→ **Data records**:

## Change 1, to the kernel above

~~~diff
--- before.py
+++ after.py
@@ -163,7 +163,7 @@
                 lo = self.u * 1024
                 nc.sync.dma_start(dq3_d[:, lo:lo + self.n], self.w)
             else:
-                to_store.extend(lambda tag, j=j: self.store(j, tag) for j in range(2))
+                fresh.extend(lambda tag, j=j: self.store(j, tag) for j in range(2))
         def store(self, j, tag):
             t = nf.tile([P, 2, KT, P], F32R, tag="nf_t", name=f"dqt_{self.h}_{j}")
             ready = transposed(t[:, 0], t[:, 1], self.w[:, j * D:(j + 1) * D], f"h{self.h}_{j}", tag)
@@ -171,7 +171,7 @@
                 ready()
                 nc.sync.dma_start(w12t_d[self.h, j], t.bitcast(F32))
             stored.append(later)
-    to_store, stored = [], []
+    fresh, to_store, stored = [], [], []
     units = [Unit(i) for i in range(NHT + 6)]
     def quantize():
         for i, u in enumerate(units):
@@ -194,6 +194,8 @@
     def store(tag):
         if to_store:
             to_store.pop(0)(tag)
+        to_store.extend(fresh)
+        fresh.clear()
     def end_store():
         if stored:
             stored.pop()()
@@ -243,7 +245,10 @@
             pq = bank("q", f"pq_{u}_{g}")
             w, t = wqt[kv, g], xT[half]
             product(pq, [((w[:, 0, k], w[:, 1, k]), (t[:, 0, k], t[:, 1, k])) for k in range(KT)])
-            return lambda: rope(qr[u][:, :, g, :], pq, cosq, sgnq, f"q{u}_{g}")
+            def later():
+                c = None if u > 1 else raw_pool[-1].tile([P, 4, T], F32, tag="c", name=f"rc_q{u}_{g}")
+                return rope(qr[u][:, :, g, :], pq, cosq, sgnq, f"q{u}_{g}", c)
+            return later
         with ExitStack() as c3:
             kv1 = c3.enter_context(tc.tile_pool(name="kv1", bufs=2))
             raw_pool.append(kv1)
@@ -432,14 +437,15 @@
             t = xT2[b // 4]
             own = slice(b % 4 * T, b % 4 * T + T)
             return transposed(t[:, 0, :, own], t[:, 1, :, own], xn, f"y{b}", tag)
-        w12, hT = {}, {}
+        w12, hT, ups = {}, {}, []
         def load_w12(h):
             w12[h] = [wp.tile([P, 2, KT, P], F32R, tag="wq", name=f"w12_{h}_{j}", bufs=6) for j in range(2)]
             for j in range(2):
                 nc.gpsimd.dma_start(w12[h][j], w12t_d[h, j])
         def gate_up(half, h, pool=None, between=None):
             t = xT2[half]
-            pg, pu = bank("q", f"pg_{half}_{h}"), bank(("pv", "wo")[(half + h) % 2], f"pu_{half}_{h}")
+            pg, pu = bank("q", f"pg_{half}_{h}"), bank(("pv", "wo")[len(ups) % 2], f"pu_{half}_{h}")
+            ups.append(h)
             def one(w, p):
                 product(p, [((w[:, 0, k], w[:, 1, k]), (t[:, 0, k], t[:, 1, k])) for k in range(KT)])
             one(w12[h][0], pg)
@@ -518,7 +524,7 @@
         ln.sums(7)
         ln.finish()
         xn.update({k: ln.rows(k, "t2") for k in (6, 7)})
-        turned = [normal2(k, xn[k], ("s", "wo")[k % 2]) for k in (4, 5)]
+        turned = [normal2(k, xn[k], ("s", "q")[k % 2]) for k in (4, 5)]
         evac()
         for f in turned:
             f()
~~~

→ **Try it**: Please print each entry once more, exactly as it reads.

→ **Written answer**:
## Change 1, to the kernel above

~~~diff
--- before.py
+++ after.py
@@ -163,7 +163,7 @@
                 lo = self.u * 1024
                 nc.sync.dma_start(dq3_d[:, lo:lo + self.n], self.w)
             else:
-                to_store.extend(lambda tag, j=j: self.store(j, tag) for j in range(2))
+                fresh.extend(lambda tag, j=j: self.store(j, tag) for j in range(2))
         def store(self, j, tag):
             t = nf.tile([P, 2, KT, P], F32R, tag="nf_t", name=f"dqt_{self.h}_{j}")
             ready = transposed(t[:, 0], t[:, 1], self.w[:, j * D:(j + 1) * D], f"h{self.h}_{j}", tag)
@@ -171,7 +171,7 @@
                 ready()
                 nc.sync.dma_start(w12t_d[self.h, j], t.bitcast(F32))
             stored.append(later)
-    to_store, stored = [], []
+    fresh, to_store, stored = [], [], []
     units = [Unit(i) for i in range(NHT + 6)]
     def quantize():
         for i, u in enumerate(units):
@@ -194,6 +194,8 @@
     def store(tag):
         if to_store:
             to_store.pop(0)(tag)
+        to_store.extend(fresh)
+        fresh.clear()
     def end_store():
         if stored:
             stored.pop()()
@@ -243,7 +245,10 @@
             pq = bank("q", f"pq_{u}_{g}")
             w, t = wqt[kv, g], xT[half]
             product(pq, [((w[:, 0, k], w[:, 1, k]), (t[:, 0, k], t[:, 1, k])) for k in range(KT)])
-            return lambda: rope(qr[u][:, :, g, :], pq, cosq, sgnq, f"q{u}_{g}")
+            def later():
+                c = None if u > 1 else raw_pool[-1].tile([P, 4, T], F32, tag="c", name=f"rc_q{u}_{g}")
+                return rope(qr[u][:, :, g, :], pq, cosq, sgnq, f"q{u}_{g}", c)
+            return later
         with ExitStack() as c3:
             kv1 = c3.enter_context(tc.tile_pool(name="kv1", bufs=2))
             raw_pool.append(kv1)
@@ -432,14 +437,15 @@
             t = xT2[b // 4]
             own = slice(b % 4 * T, b % 4 * T + T)
             return transposed(t[:, 0, :, own], t[:, 1, :, own], xn, f"y{b}", tag)
-        w12, hT = {}, {}
+        w12, hT, ups = {}, {}, []
         def load_w12(h):
             w12[h] = [wp.tile([P, 2, KT, P], F32R, tag="wq", name=f"w12_{h}_{j}", bufs=6) for j in range(2)]
             for j in range(2):
                 nc.gpsimd.dma_start(w12[h][j], w12t_d[h, j])
         def gate_up(half, h, pool=None, between=None):
             t = xT2[half]
-            pg, pu = bank("q", f"pg_{half}_{h}"), bank(("pv", "wo")[(half + h) % 2], f"pu_{half}_{h}")
+            pg, pu = bank("q", f"pg_{half}_{h}"), bank(("pv", "wo")[len(ups) % 2], f"pu_{half}_{h}")
+            ups.append(h)
             def one(w, p):
                 product(p, [((w[:, 0, k], w[:, 1, k]), (t[:, 0, k], t[:, 1, k])) for k in range(KT)])
             one(w12[h][0], pg)
@@ -518,7 +524,7 @@
         ln.sums(7)
         ln.finish()
         xn.update({k: ln.rows(k, "t2") for k in (6, 7)})
-        turned = [normal2(k, xn[k], ("s", "wo")[k % 2]) for k in (4, 5)]
+        turned = [normal2(k, xn[k], ("s", "q")[k % 2]) for k in (4, 5)]
         evac()
         for f in turned:
             f()
~~~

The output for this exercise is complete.